_Source material_
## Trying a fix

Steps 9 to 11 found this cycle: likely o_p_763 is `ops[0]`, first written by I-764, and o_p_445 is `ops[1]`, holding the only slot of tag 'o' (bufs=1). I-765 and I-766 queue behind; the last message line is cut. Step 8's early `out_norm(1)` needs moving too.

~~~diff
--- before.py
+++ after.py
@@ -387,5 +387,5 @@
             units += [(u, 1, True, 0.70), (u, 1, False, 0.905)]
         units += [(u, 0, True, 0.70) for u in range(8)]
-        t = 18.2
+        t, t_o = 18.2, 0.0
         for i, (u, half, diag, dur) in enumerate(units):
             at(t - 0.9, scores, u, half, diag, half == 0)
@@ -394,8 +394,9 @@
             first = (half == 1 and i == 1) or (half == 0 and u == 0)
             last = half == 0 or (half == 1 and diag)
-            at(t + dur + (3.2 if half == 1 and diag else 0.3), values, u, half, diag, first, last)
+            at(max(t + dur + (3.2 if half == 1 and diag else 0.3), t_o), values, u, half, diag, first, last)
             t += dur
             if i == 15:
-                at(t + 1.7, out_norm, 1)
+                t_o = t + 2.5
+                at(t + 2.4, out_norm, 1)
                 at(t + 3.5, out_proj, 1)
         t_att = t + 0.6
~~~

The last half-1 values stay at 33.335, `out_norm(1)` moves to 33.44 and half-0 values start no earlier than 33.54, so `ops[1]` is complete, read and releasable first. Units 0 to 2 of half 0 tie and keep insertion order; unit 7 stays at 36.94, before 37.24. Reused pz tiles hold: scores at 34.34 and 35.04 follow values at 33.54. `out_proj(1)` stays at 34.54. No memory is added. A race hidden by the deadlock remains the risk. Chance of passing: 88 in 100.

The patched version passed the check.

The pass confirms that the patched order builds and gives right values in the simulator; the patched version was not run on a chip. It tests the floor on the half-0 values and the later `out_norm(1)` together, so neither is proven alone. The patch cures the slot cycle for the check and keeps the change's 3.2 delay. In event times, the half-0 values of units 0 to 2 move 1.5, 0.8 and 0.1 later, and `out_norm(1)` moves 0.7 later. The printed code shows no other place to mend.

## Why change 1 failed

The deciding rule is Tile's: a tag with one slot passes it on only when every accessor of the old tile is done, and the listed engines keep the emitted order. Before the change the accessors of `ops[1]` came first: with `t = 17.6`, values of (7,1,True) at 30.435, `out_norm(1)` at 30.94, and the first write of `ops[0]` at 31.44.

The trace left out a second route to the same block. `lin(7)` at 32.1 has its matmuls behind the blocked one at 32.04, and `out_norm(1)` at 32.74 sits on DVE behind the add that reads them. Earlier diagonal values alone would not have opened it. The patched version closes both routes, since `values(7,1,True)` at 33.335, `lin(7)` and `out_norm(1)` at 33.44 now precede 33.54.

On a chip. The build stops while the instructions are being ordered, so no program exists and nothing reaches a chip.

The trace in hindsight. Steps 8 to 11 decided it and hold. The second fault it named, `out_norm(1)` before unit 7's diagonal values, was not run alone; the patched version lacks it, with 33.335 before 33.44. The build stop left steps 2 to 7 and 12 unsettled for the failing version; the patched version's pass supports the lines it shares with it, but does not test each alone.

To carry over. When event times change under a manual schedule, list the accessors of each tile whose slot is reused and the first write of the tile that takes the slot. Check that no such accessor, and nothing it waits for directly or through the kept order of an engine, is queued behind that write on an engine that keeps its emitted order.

_Exercise objective_
Going back over the entries above, copy word for word every line from the one that has "--- before.py" on through the one that has "The last half-1".

_Final answer_
--- before.py
+++ after.py
@@ -387,5 +387,5 @@
             units += [(u, 1, True, 0.70), (u, 1, False, 0.905)]
         units += [(u, 0, True, 0.70) for u in range(8)]
-        t = 18.2
+        t, t_o = 18.2, 0.0
         for i, (u, half, diag, dur) in enumerate(units):
             at(t - 0.9, scores, u, half, diag, half == 0)
@@ -394,8 +394,9 @@
             first = (half == 1 and i == 1) or (half == 0 and u == 0)
             last = half == 0 or (half == 1 and diag)
-            at(t + dur + (3.2 if half == 1 and diag else 0.3), values, u, half, diag, first, last)
+            at(max(t + dur + (3.2 if half == 1 and diag else 0.3), t_o), values, u, half, diag, first, last)
             t += dur
             if i == 15:
-                at(t + 1.7, out_norm, 1)
+                t_o = t + 2.5
+                at(t + 2.4, out_norm, 1)
                 at(t + 3.5, out_proj, 1)
         t_att = t + 0.6
~~~

The last half-1 values stay at 33.335, `out_norm(1)` moves to 33.44 and half-0 values start no earlier than 33.54, so `ops[1]` is complete, read and releasable first. Units 0 to 2 of half 0 tie and keep insertion order; unit 7 stays at 36.94, before 37.24. Reused pz tiles hold: scores at 34.34 and 35.04 follow values at 33.54. `out_proj(1)` stays at 34.54. No memory is added. A race hidden by the deadlock remains the risk. Chance of passing: 88 in 100.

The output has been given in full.